Ji reon menatapku. Ketika dua mata violet pucat itu terarah padaku, barulah aku menyadari sesuatu. Ada sebuah tekad kuat terpancar dari kedua bola matanya. Kalau orang zaman dahulu pernah berkata, mata seseorang takkan pernah bisa berbohong, mungkin ini buktinya. Wanita muda ini, dengan muka bundarnya yang terlihat polos dan imut, kedua matanya menampilkan hal yang sangat bertolak belakang. Ia seperti sebuah bom waktu yang siap meledak kapan saja.
"Kenapa?" Suara itu pun akhirnya keluar, "Kau bukan siapa-siapa, bahkan aku bisa lihat kau tidak berasal dari keluarga bangsawan manapun, bagaimana bisa kau mengambil tempat itu seolah kau pantas?! Kau bahkan berani mengenakan sepatu kesukaannya"
Aku terdiam, berusaha memberikan wanita ini muka datar terbaikku. Ia tidak boleh tau sama sekali respon asliku terhadap kata-katanya barusan, "Ternyata" Ucapku dan berjalan mendekatinya, pelayan satu ini luar biasa sekali keberaniannya "Kau pasti pelayan pribadi Lady Jeon"
Matanya berkedip dua kali. Bingo! Aku benar. Dari kecil, mimpiku adalah sebagai seorang jurnalis dan dari 8 tahun pengalamanku mengerjakan mimpi itu, aku belajar banyak hal. Salah satunya adalah, tidak pernah merasa puas dalam berburu informasi. Walaupun kau sudah menemukan inti batangnya, tetap gali hingga kau menemukan ujung-ujung akarnya. Harus sempurna.

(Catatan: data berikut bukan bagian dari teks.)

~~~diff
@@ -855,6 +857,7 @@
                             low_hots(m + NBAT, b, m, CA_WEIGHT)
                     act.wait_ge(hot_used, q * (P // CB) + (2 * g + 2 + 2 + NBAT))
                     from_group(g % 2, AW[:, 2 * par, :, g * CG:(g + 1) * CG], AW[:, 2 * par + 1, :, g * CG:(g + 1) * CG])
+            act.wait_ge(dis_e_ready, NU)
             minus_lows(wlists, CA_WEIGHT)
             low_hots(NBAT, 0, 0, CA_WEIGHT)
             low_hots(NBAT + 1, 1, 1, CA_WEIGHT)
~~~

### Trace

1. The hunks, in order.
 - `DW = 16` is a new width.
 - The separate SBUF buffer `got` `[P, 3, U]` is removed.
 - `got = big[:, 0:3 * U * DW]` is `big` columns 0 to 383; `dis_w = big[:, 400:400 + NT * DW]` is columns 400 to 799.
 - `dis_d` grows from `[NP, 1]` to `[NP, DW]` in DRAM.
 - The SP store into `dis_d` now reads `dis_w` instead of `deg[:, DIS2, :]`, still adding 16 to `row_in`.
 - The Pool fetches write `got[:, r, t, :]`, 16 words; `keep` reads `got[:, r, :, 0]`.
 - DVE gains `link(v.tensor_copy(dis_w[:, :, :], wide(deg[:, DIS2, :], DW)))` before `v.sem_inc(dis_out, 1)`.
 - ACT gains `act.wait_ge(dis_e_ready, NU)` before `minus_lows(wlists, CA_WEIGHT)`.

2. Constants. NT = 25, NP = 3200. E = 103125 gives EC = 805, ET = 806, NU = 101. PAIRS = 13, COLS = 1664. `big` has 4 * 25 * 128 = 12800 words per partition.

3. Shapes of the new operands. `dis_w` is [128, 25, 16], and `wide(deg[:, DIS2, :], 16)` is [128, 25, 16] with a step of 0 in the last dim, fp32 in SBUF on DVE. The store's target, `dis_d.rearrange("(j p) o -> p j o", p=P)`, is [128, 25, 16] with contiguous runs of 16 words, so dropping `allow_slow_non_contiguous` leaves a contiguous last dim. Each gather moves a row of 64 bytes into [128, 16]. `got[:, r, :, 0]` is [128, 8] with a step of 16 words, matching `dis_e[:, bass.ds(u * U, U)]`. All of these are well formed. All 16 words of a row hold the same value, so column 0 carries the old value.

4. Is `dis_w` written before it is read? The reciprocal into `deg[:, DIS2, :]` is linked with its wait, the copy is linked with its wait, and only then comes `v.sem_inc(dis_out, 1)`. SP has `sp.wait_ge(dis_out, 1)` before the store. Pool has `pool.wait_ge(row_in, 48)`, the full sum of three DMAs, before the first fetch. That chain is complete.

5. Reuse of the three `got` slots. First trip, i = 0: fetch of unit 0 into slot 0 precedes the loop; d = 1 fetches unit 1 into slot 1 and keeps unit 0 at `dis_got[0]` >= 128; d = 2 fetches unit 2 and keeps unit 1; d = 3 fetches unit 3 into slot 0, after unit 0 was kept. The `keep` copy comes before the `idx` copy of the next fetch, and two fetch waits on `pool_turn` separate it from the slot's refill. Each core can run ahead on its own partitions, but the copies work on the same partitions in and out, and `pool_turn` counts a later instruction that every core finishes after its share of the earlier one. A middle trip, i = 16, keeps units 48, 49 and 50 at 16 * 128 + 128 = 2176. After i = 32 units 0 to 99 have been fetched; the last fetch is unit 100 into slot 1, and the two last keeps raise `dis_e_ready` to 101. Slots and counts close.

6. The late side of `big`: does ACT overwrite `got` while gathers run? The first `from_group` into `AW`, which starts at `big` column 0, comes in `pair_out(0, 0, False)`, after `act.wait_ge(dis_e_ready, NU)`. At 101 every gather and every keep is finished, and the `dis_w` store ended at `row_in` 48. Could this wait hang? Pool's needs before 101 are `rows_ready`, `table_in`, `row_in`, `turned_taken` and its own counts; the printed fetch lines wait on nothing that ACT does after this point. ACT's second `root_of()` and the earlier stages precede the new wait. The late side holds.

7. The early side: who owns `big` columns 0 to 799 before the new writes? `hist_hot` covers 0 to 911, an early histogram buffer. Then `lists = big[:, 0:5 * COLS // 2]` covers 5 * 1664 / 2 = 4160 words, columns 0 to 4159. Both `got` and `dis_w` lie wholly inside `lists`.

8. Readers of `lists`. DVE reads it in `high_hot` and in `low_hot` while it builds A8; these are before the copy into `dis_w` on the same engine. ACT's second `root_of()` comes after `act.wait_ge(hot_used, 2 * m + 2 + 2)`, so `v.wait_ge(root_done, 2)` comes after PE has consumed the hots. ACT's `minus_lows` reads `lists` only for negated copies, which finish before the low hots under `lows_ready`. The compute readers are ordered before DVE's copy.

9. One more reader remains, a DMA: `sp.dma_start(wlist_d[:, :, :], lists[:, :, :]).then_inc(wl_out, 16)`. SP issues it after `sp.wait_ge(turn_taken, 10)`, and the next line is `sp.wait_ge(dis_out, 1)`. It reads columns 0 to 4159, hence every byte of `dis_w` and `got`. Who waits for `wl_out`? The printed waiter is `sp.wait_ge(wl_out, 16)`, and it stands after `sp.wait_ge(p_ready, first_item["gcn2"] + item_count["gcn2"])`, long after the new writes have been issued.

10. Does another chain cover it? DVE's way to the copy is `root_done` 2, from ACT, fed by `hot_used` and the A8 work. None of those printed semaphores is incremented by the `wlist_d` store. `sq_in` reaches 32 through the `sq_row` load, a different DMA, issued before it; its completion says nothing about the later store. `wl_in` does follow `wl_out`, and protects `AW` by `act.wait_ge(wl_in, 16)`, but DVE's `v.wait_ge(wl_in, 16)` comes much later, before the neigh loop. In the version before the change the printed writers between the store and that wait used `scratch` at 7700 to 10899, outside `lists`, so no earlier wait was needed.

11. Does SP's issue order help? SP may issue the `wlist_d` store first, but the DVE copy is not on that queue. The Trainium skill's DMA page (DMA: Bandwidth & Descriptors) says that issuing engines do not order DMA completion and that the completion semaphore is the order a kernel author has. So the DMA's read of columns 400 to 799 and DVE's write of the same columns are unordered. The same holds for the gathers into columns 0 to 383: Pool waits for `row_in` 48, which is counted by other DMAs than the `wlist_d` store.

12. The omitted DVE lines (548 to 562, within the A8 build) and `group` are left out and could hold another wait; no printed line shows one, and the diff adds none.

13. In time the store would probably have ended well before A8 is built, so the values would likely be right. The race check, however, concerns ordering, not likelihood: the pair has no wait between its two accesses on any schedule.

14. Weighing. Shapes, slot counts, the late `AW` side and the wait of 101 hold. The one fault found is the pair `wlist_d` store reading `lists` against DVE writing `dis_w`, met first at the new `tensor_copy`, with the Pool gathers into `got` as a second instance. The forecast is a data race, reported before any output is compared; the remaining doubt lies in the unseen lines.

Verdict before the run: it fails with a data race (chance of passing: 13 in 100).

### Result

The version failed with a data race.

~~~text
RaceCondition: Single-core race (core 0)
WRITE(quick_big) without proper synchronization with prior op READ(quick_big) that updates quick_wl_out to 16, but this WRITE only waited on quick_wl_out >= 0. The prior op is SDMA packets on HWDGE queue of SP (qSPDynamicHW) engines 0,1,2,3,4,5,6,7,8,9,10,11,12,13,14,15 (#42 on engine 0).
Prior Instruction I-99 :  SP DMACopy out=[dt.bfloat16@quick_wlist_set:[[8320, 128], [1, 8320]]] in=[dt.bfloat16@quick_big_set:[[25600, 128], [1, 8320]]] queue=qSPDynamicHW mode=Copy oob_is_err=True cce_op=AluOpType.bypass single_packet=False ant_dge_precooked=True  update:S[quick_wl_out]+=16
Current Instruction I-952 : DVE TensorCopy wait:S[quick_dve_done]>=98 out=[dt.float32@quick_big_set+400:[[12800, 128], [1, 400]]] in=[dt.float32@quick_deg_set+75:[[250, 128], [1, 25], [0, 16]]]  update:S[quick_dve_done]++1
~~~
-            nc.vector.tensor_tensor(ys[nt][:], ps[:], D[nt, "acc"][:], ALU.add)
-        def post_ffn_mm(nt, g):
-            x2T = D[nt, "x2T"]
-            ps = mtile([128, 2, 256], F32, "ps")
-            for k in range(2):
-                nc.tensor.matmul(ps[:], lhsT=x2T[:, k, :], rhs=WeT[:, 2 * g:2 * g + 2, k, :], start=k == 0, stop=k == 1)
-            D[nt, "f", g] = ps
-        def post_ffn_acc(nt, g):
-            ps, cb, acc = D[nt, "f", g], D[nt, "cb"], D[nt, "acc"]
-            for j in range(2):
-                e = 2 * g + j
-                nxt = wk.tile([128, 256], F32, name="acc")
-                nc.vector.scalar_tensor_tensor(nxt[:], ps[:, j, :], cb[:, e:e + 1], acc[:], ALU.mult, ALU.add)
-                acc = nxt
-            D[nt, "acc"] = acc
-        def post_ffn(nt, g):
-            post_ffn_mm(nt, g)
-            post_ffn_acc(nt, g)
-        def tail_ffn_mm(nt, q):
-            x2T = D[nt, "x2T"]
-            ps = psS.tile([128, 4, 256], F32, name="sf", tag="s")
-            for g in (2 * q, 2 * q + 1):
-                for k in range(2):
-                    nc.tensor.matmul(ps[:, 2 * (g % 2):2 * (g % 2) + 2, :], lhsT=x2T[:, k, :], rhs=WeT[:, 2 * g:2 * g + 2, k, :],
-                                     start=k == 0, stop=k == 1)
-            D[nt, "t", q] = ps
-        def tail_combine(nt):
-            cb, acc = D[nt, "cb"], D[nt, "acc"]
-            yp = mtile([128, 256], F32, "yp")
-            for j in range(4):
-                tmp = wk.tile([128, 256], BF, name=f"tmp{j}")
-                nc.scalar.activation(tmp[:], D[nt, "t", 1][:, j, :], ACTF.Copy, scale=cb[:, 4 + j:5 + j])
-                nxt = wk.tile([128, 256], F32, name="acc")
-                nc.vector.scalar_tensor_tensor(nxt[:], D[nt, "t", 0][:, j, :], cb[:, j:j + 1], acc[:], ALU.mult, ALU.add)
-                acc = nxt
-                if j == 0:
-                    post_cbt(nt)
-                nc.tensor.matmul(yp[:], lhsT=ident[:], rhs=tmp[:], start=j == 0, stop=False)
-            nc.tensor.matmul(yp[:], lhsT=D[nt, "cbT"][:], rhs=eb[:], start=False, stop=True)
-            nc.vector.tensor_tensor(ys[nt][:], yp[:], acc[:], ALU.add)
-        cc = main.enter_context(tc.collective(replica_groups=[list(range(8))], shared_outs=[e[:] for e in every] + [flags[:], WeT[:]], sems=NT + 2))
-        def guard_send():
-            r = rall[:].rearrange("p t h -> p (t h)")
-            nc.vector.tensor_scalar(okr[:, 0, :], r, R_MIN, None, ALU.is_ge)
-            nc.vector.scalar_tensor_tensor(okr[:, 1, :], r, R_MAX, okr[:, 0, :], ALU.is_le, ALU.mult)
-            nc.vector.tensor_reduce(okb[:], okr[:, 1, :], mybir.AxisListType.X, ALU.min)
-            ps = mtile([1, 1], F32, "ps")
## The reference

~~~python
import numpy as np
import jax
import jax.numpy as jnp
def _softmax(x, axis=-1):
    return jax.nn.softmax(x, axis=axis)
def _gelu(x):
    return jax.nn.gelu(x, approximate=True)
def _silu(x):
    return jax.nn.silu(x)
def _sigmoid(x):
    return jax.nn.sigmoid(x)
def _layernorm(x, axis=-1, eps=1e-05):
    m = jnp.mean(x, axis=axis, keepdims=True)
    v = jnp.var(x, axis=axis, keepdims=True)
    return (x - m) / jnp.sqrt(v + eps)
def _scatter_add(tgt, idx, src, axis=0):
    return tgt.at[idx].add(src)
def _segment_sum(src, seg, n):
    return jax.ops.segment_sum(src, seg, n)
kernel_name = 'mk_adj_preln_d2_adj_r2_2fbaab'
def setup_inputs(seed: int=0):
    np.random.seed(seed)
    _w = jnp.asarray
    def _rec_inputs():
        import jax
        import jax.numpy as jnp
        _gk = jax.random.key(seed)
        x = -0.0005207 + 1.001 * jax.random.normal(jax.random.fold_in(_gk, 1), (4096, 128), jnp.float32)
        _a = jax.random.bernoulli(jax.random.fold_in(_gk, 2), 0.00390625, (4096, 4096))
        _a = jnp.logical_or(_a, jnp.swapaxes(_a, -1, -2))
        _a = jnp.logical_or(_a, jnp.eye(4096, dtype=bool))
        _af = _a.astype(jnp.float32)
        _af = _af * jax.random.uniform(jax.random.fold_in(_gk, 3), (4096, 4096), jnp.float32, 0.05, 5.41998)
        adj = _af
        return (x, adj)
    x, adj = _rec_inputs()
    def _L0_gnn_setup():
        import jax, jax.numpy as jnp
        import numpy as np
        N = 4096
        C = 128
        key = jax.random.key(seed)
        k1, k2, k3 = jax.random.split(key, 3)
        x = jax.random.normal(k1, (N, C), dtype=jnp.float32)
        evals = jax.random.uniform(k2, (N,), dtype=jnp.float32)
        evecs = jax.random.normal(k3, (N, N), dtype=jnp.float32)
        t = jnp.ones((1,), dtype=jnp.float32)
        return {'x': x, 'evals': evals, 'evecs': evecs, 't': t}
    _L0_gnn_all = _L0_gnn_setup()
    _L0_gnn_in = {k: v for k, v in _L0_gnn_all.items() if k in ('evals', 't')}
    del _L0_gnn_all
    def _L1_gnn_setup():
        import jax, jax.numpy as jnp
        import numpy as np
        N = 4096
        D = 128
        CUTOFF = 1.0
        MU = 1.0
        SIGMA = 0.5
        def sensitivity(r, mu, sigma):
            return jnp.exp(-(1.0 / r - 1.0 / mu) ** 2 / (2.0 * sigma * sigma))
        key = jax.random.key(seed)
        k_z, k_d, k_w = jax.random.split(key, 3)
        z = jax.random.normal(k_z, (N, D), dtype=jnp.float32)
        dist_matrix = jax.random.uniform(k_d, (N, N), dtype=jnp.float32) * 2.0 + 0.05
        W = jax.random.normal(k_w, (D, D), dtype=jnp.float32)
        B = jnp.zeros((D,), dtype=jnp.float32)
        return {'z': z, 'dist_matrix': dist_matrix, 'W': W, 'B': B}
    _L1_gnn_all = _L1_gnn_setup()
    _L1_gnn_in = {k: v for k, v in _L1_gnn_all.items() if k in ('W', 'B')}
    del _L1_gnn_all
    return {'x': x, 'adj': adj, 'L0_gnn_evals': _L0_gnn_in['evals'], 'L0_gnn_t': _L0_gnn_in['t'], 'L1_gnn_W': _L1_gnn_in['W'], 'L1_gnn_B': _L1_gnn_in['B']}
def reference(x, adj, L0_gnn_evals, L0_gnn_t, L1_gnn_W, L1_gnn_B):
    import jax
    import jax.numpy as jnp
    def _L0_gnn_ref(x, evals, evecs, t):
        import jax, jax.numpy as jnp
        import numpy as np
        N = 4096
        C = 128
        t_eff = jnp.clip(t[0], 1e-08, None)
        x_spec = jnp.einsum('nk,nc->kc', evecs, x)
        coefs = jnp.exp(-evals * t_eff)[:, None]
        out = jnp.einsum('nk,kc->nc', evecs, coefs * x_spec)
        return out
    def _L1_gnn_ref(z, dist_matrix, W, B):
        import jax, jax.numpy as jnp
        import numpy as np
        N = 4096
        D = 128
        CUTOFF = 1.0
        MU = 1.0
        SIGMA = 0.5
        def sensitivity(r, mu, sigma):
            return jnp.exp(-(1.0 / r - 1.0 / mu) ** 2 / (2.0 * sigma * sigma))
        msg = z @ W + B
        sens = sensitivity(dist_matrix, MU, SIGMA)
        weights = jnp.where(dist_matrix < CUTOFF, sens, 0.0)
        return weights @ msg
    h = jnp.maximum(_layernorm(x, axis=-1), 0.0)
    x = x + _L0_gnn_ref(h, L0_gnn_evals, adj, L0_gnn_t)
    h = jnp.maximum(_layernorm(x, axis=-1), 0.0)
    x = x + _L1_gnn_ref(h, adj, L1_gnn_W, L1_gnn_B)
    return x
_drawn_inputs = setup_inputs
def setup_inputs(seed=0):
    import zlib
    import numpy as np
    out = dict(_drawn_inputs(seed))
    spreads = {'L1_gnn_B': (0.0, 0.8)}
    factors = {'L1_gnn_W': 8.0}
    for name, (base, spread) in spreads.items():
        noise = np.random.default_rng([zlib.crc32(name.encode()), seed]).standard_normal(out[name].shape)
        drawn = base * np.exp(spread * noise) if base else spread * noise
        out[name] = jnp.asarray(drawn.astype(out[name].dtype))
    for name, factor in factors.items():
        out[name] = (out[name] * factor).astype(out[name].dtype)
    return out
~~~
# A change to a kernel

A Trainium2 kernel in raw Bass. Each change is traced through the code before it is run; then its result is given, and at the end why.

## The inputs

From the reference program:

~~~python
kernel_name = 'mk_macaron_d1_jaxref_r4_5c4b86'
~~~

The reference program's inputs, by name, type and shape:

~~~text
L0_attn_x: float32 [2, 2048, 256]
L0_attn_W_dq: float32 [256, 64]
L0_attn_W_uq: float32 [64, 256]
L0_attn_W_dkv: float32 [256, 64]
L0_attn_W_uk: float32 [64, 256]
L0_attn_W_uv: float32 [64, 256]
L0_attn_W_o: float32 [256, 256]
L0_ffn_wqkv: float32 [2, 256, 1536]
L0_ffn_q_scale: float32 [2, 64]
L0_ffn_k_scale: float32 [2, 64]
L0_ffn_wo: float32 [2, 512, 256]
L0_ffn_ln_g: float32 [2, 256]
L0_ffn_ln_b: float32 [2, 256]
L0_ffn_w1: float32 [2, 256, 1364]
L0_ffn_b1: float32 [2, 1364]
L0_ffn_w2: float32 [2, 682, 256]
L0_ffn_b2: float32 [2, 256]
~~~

Atas nama dedikasi itu pun, aku melakukan hal yang sedari tadi aku tahan. Aku melepaskan kakiku dari siletto 7 senti itu dan menendangnya agak jauh kebelakang. Kalau rusak, aku bisa minta maaf nanti pada Jake, "Apa yang sedang kau lakukan, Nona?" Ji reon bergerak mundur, ia terlihat gentar.
Kakiku maju selangkah, tanganku menyingsingkan lengan dress. Pisau roti itu terlihat. Aku menggenggam hulu pisaunya dan berlari menujunya. Ji reon yang terlampau kaget, tidak sempet menghindar. Aku menyambar kerah seragamnya dan mengarahkan pisau itu ke pangkal lehernya. Sesaat sebelum mengatakan apa-apa, aku menemukan satu hal yang mungkin saja menjadi kelemahan wanita ini, "Sadarkah kau, aku bisa membunuhmu jika aku mau?"
Ji reon menggerak-gerakkan tubuhnya. Tapi kuncianku jauh lebih kuat. Paman yang dulu mengajariku berkuda, juga mengajariku cara membela diri sendiri. Ia juga mengajariku cara menggunakan benda tajam dan pistol. Aku tak menyangka pelajaran liburan musim panas yang kuhabiskan dirumah paman, akan berguna sekarang.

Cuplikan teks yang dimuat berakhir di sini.